LISTED RECORDS
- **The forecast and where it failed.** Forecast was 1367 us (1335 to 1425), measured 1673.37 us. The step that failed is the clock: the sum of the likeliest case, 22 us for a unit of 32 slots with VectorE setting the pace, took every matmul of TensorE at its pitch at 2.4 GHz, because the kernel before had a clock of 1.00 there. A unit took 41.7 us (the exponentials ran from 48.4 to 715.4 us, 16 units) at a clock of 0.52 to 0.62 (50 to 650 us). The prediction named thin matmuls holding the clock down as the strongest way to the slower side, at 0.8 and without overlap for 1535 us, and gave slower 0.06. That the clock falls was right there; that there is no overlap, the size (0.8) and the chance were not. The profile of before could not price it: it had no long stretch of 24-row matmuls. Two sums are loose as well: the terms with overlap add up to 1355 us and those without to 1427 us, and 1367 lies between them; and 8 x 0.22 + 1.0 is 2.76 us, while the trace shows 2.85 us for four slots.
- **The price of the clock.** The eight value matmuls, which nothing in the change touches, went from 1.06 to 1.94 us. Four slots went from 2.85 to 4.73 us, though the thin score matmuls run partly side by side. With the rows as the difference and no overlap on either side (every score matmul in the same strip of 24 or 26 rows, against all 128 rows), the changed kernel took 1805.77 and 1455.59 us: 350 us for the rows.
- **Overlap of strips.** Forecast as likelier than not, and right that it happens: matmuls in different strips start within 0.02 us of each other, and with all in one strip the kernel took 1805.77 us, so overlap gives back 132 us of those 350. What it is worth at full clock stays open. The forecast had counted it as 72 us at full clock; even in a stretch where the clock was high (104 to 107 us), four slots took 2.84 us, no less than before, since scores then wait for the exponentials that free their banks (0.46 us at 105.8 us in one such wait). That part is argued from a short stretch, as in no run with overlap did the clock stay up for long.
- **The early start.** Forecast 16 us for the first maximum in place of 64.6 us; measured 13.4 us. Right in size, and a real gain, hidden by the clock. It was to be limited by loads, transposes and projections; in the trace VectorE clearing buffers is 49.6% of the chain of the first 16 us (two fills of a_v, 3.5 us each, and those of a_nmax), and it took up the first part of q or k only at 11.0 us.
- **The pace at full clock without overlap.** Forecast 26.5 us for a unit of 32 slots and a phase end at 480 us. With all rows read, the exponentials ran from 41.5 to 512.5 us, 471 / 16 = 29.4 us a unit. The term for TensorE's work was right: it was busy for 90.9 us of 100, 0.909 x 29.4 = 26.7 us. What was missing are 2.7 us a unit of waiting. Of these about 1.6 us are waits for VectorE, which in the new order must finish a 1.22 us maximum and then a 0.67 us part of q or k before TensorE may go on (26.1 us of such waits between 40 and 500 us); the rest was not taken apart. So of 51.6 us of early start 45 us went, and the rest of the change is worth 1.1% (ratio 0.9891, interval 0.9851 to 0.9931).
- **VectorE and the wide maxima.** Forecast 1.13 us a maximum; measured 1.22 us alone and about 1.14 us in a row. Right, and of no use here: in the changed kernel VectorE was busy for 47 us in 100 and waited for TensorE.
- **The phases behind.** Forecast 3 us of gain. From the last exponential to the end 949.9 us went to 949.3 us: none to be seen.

WHAT YOU NEED TO DO
Set down every entry again, exactly as written.

EXERCISE RESPONSE
- **The forecast and where it failed.** Forecast was 1367 us (1335 to 1425), measured 1673.37 us. The step that failed is the clock: the sum of the likeliest case, 22 us for a unit of 32 slots with VectorE setting the pace, took every matmul of TensorE at its pitch at 2.4 GHz, because the kernel before had a clock of 1.00 there. A unit took 41.7 us (the exponentials ran from 48.4 to 715.4 us, 16 units) at a clock of 0.52 to 0.62 (50 to 650 us). The prediction named thin matmuls holding the clock down as the strongest way to the slower side, at 0.8 and without overlap for 1535 us, and gave slower 0.06. That the clock falls was right there; that there is no overlap, the size (0.8) and the chance were not. The profile of before could not price it: it had no long stretch of 24-row matmuls. Two sums are loose as well: the terms with overlap add up to 1355 us and those without to 1427 us, and 1367 lies between them; and 8 x 0.22 + 1.0 is 2.76 us, while the trace shows 2.85 us for four slots.
- **The price of the clock.** The eight value matmuls, which nothing in the change touches, went from 1.06 to 1.94 us. Four slots went from 2.85 to 4.73 us, though the thin score matmuls run partly side by side. With the rows as the difference and no overlap on either side (every score matmul in the same strip of 24 or 26 rows, against all 128 rows), the changed kernel took 1805.77 and 1455.59 us: 350 us for the rows.
- **Overlap of strips.** Forecast as likelier than not, and right that it happens: matmuls in different strips start within 0.02 us of each other, and with all in one strip the kernel took 1805.77 us, so overlap gives back 132 us of those 350. What it is worth at full clock stays open. The forecast had counted it as 72 us at full clock; even in a stretch where the clock was high (104 to 107 us), four slots took 2.84 us, no less than before, since scores then wait for the exponentials that free their banks (0.46 us at 105.8 us in one such wait). That part is argued from a short stretch, as in no run with overlap did the clock stay up for long.
- **The early start.** Forecast 16 us for the first maximum in place of 64.6 us; measured 13.4 us. Right in size, and a real gain, hidden by the clock. It was to be limited by loads, transposes and projections; in the trace VectorE clearing buffers is 49.6% of the chain of the first 16 us (two fills of a_v, 3.5 us each, and those of a_nmax), and it took up the first part of q or k only at 11.0 us.
- **The pace at full clock without overlap.** Forecast 26.5 us for a unit of 32 slots and a phase end at 480 us. With all rows read, the exponentials ran from 41.5 to 512.5 us, 471 / 16 = 29.4 us a unit. The term for TensorE's work was right: it was busy for 90.9 us of 100, 0.909 x 29.4 = 26.7 us. What was missing are 2.7 us a unit of waiting. Of these about 1.6 us are waits for VectorE, which in the new order must finish a 1.22 us maximum and then a 0.67 us part of q or k before TensorE may go on (26.1 us of such waits between 40 and 500 us); the rest was not taken apart. So of 51.6 us of early start 45 us went, and the rest of the change is worth 1.1% (ratio 0.9891, interval 0.9851 to 0.9931).
- **VectorE and the wide maxima.** Forecast 1.13 us a maximum; measured 1.22 us alone and about 1.14 us in a row. Right, and of no use here: in the changed kernel VectorE was busy for 47 us in 100 and waited for TensorE.
- **The phases behind.** Forecast 3 us of gain. From the last exponential to the end 949.9 us went to 949.3 us: none to be seen.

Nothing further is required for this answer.